Another week, another blast at the Citizens Redistricting Commission from redistricting “expert” Tony Quinn. His latest article comes with the inflammatory headline, “Redistricting Commission tries to repeal One Person, One Vote.” You would think the Commission was trying to reinstate slavery or take away a woman’s right to vote. But no, all the Commission did was take a preliminary step to interpret an ambiguous area in redistricting law.
Here is the background. The U.S. Supreme Court has traditionally upheld state redistricting plans where the populations of districts are balanced within 10%. The Court added some additional complexity in the 2004 case Larios v. Cox saying such deviations needed to be justified by “legitimate state interests” and not “tainted by arbitrariness or discrimination” (more on this later).

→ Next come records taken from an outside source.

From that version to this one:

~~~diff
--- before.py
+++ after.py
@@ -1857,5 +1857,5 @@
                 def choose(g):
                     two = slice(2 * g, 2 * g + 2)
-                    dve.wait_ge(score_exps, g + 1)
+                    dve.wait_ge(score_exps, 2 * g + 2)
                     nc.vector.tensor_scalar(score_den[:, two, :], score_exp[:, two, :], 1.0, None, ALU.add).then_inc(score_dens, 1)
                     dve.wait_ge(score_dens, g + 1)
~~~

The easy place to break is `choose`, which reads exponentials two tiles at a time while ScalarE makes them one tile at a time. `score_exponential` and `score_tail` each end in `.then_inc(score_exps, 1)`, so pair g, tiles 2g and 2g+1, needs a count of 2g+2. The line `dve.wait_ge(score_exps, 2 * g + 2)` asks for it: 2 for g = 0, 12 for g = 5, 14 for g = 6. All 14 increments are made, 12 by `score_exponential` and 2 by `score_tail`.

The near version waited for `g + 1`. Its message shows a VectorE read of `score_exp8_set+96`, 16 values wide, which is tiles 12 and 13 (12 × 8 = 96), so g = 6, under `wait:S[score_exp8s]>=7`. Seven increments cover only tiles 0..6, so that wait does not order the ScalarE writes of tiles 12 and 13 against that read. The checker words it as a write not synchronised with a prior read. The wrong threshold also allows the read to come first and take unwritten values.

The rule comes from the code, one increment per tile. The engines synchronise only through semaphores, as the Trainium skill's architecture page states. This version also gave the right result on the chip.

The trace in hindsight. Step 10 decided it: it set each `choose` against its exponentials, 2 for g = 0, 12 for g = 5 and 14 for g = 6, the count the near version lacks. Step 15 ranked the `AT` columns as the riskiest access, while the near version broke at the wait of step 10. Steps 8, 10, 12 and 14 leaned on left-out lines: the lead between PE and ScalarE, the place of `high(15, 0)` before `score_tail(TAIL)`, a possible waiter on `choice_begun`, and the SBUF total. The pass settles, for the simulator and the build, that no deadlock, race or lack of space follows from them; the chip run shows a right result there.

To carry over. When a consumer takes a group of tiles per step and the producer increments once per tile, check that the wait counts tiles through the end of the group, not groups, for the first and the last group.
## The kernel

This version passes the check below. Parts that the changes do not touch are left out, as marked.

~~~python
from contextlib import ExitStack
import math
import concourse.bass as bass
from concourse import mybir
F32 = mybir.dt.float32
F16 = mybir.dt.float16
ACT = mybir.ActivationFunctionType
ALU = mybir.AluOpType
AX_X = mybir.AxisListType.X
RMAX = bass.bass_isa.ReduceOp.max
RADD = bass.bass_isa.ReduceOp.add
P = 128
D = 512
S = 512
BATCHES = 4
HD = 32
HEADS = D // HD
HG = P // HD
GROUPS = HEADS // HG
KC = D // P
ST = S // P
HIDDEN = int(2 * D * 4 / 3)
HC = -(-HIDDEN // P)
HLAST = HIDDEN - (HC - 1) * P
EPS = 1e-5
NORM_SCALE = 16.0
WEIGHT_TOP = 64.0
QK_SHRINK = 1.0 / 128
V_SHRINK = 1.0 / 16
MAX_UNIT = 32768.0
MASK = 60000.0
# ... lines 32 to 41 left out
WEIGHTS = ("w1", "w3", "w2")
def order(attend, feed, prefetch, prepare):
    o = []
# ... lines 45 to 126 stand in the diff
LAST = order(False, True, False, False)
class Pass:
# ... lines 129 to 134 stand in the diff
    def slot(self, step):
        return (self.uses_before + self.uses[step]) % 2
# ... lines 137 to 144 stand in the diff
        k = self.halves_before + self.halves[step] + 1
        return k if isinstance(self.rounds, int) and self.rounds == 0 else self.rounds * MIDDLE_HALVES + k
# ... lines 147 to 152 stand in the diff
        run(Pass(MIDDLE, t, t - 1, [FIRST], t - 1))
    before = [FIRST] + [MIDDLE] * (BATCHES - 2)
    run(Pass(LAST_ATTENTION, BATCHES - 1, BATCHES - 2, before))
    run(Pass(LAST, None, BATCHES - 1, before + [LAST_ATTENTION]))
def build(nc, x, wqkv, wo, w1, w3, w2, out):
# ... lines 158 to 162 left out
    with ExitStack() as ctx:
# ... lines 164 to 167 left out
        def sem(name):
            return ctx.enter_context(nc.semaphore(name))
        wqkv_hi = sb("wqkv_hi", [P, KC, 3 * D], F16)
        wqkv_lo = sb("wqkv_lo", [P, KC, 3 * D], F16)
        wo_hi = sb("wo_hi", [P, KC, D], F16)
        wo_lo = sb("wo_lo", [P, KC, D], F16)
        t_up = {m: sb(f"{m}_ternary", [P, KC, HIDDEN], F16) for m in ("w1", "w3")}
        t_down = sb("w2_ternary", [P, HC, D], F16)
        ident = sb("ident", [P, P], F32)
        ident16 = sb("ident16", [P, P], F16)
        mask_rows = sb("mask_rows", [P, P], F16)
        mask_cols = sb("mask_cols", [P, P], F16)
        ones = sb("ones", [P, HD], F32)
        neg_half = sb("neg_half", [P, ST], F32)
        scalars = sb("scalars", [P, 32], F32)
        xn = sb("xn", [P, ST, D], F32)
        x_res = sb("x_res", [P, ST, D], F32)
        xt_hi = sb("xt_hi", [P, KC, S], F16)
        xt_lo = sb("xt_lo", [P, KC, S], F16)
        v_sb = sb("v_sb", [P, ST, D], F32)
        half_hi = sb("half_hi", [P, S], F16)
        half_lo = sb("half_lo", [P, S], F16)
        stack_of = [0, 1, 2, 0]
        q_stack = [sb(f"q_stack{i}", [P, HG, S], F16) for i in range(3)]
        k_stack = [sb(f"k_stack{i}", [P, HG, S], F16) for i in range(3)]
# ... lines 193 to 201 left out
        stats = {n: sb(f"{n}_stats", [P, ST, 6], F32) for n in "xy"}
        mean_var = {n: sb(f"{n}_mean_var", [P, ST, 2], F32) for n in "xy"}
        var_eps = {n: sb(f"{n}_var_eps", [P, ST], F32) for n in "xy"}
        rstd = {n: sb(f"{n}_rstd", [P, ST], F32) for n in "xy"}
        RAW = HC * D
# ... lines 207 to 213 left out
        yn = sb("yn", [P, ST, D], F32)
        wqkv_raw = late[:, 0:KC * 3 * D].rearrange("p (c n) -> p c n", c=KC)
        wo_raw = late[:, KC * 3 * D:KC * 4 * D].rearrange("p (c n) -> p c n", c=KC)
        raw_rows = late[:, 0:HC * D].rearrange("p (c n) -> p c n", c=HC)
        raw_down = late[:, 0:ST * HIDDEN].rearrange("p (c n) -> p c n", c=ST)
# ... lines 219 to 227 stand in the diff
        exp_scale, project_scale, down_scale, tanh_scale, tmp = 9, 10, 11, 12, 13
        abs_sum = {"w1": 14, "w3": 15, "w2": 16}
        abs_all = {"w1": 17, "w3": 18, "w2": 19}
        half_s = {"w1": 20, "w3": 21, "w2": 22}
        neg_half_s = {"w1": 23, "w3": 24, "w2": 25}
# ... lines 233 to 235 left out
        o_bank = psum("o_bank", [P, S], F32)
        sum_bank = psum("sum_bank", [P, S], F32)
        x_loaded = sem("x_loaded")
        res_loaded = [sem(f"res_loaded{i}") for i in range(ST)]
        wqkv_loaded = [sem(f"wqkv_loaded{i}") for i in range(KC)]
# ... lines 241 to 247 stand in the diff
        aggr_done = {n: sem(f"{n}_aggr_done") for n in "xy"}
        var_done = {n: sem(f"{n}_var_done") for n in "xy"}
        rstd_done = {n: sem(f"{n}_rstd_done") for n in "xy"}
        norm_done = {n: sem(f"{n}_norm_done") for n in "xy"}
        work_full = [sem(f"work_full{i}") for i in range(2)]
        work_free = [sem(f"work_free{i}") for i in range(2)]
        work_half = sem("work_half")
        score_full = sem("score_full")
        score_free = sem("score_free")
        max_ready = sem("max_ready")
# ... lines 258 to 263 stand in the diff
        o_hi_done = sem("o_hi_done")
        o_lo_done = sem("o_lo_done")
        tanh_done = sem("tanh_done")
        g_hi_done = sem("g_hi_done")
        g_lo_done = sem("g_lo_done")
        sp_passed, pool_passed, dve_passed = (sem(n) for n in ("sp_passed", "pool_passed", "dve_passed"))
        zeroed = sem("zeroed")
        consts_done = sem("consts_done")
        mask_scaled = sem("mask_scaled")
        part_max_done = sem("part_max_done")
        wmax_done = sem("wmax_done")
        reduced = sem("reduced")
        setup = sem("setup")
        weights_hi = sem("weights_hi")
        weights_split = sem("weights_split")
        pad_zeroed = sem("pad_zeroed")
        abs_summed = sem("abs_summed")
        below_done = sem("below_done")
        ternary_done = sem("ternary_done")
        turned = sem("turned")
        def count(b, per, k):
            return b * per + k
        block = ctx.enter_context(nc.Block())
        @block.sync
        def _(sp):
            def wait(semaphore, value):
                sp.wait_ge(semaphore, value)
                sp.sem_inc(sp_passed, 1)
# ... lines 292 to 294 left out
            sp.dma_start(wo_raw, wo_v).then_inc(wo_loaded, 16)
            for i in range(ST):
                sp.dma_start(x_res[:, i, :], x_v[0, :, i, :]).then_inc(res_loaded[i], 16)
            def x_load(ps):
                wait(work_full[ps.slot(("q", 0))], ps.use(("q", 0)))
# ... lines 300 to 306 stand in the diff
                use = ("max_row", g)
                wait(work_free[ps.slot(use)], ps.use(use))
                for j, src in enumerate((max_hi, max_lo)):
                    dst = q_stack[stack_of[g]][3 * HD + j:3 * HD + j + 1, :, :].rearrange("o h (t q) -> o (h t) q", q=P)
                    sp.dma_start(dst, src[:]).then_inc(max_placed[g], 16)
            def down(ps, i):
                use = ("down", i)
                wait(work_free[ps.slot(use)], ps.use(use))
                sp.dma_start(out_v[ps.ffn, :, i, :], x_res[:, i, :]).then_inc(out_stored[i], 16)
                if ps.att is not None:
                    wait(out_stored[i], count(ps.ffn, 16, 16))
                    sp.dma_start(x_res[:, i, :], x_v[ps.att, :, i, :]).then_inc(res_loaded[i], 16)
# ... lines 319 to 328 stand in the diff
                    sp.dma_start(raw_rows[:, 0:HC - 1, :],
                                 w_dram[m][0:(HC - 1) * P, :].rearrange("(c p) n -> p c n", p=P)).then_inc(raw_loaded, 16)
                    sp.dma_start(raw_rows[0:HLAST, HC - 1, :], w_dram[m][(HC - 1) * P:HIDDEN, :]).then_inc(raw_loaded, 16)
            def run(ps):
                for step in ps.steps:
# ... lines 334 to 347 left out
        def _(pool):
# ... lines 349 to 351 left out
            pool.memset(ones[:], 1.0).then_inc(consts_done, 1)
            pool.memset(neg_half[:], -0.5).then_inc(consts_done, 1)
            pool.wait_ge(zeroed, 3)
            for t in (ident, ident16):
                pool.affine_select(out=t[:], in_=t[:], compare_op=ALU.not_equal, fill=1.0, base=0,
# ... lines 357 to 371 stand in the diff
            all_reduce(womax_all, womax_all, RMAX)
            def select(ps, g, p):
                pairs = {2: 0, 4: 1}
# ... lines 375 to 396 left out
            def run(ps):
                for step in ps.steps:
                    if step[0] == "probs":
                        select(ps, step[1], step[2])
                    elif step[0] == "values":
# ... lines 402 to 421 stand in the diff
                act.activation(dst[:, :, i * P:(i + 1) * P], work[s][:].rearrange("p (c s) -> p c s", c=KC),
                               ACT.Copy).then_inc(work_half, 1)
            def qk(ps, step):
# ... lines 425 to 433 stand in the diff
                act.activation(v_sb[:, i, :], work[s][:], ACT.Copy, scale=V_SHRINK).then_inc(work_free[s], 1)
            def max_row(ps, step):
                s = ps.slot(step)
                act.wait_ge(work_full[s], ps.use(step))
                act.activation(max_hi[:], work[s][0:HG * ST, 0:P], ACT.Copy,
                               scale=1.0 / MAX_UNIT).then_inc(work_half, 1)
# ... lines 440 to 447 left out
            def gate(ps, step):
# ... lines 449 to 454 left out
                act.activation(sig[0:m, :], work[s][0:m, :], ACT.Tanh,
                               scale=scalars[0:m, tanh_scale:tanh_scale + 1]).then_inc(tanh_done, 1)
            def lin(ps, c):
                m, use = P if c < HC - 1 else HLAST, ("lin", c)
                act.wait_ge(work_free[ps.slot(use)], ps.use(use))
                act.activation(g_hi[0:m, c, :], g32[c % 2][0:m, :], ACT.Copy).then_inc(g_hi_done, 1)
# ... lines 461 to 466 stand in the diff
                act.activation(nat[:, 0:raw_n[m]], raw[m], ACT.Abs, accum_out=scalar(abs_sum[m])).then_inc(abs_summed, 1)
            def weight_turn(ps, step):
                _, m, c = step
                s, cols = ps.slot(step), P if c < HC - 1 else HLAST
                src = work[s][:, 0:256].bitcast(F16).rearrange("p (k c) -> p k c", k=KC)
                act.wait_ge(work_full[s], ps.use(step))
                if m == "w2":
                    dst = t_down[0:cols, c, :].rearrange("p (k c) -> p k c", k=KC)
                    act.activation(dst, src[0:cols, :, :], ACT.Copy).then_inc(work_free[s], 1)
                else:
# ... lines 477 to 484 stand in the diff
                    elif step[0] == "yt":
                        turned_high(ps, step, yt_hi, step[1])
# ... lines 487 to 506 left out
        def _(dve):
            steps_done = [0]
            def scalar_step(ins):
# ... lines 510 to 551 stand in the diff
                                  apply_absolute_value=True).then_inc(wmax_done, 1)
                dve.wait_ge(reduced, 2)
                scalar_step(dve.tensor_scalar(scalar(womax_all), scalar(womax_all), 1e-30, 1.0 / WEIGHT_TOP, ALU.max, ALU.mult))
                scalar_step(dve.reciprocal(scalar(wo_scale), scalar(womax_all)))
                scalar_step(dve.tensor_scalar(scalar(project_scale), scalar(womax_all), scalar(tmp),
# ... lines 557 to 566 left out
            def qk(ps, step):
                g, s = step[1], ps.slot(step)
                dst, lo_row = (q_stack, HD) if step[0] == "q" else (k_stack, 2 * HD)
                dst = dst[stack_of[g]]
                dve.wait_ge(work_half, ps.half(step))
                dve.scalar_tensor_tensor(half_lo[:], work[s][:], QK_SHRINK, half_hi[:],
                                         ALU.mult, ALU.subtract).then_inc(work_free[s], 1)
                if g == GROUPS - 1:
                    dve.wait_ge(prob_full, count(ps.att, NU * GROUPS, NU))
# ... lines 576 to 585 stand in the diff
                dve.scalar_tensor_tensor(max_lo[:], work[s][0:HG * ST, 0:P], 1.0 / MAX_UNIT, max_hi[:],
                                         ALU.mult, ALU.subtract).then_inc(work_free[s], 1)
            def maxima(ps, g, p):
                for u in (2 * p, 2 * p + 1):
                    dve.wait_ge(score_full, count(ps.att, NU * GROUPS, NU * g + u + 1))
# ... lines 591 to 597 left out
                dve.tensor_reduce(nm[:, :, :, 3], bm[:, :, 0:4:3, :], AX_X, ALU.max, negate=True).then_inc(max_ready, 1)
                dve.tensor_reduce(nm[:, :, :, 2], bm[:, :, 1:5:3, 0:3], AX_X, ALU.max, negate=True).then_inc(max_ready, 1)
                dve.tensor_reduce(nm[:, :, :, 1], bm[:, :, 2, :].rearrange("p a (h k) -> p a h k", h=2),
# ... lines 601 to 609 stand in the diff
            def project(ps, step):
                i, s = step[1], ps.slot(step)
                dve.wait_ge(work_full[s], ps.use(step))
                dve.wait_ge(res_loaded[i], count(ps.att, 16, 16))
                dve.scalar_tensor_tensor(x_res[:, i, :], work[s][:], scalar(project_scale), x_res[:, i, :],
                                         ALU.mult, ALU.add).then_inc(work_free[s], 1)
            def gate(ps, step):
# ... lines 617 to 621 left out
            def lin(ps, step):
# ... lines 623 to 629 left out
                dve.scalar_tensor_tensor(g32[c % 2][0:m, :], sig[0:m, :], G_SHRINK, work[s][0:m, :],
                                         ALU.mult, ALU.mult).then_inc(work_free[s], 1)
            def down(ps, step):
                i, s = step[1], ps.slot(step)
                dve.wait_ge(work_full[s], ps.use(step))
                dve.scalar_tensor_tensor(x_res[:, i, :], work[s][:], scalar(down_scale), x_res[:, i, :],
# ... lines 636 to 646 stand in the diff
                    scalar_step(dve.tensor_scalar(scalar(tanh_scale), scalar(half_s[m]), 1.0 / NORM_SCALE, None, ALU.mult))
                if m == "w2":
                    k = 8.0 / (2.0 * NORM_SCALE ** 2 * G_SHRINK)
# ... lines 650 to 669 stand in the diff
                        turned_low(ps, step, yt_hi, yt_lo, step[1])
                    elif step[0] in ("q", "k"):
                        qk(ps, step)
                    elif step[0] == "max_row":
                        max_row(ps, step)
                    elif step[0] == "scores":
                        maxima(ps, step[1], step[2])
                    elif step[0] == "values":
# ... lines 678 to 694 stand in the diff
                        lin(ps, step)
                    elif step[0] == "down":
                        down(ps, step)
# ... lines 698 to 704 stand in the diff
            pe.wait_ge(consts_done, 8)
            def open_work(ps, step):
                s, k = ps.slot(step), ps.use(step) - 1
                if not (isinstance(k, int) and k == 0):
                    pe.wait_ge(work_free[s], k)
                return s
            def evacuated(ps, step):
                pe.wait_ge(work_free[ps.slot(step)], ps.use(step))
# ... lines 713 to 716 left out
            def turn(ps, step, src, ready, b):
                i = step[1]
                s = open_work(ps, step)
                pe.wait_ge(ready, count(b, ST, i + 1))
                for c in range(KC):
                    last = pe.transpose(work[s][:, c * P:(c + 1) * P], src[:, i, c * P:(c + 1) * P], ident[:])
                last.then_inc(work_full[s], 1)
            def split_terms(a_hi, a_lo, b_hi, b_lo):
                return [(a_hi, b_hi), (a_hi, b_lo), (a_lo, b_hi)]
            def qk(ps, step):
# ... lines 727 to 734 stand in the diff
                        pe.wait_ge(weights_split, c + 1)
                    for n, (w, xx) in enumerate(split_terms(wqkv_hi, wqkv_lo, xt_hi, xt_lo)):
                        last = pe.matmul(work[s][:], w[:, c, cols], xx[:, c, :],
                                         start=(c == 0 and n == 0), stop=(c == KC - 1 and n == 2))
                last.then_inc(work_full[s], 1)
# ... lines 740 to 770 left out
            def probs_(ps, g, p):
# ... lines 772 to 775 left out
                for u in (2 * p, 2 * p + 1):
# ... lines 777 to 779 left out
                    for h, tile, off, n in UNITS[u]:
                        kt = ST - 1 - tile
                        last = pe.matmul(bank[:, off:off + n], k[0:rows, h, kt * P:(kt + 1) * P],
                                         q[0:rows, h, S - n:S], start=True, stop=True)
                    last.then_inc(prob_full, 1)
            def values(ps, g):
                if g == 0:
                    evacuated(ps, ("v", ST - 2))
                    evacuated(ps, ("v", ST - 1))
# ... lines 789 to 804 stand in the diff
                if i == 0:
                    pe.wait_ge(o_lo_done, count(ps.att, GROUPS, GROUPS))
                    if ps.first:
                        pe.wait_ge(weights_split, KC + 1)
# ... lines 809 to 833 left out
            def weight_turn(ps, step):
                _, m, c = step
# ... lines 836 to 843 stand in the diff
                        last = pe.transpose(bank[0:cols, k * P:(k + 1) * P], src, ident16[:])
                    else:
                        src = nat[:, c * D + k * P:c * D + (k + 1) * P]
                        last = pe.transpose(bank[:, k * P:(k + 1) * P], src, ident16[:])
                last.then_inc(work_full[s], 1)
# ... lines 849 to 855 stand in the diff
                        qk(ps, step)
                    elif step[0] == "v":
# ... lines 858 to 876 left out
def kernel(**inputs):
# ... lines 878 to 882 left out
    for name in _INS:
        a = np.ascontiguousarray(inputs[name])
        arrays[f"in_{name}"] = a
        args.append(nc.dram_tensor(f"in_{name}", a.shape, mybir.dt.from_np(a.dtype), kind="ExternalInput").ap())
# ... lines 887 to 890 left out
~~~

A separate set of cases by the California State Supreme Court have found that under the state Constitution districts should be balanced within 2%. The hitch is that all those cases pre-date the passage of Propositions 11 and 20 which changed the California State Constitution. How will the Court interpret the population equality standards under the new rules? The Commission decided to give itself more flexibility and begin with the federal standard and then see how far they could tighten things down later.
Quinn once again sees grand conspiracy in that decision. This time he thinks the Commission is being duped into deliberately underpopulating Democratic areas and overpopulation Republican areas. Never mind that in the aforementioned Larios v. Cox case the Court specifically made clear that such an arbitrary of discriminatory scheme could not withstand constitutional scrutiny. Never mind that such an effort would be foolhardy on a Commission that requires supermajority votes of Democrats, Republican and Independents and includes more PhD’s, JD’s and MA’s than I can count (I think Californians can trust in their ability to add and see if their interests are not being served).
The reality is the Commission made clear in their debate exactly why they may need to have larger population deviations: To comply with the other criteria approved by California’s voters. That sure sounds like a legitimate state interest to me. For example, the Long Beach and Signal Hill (which is completely surrounded by the former) make up 102% of an Assembly District. Under a very strict deviation standard, Long Beach would have to be split. Under a more flexible standard the Commission may be able to avoid dividing the jurisdiction.
Are their legitimate reasons to keep Long Beach whole? Of course. Are their legitimate reasons to split Long Beach. Sure. North Long Beach is very different from east Long Beach. But it is a decision that voters empowered the Commission to make, not outside critics.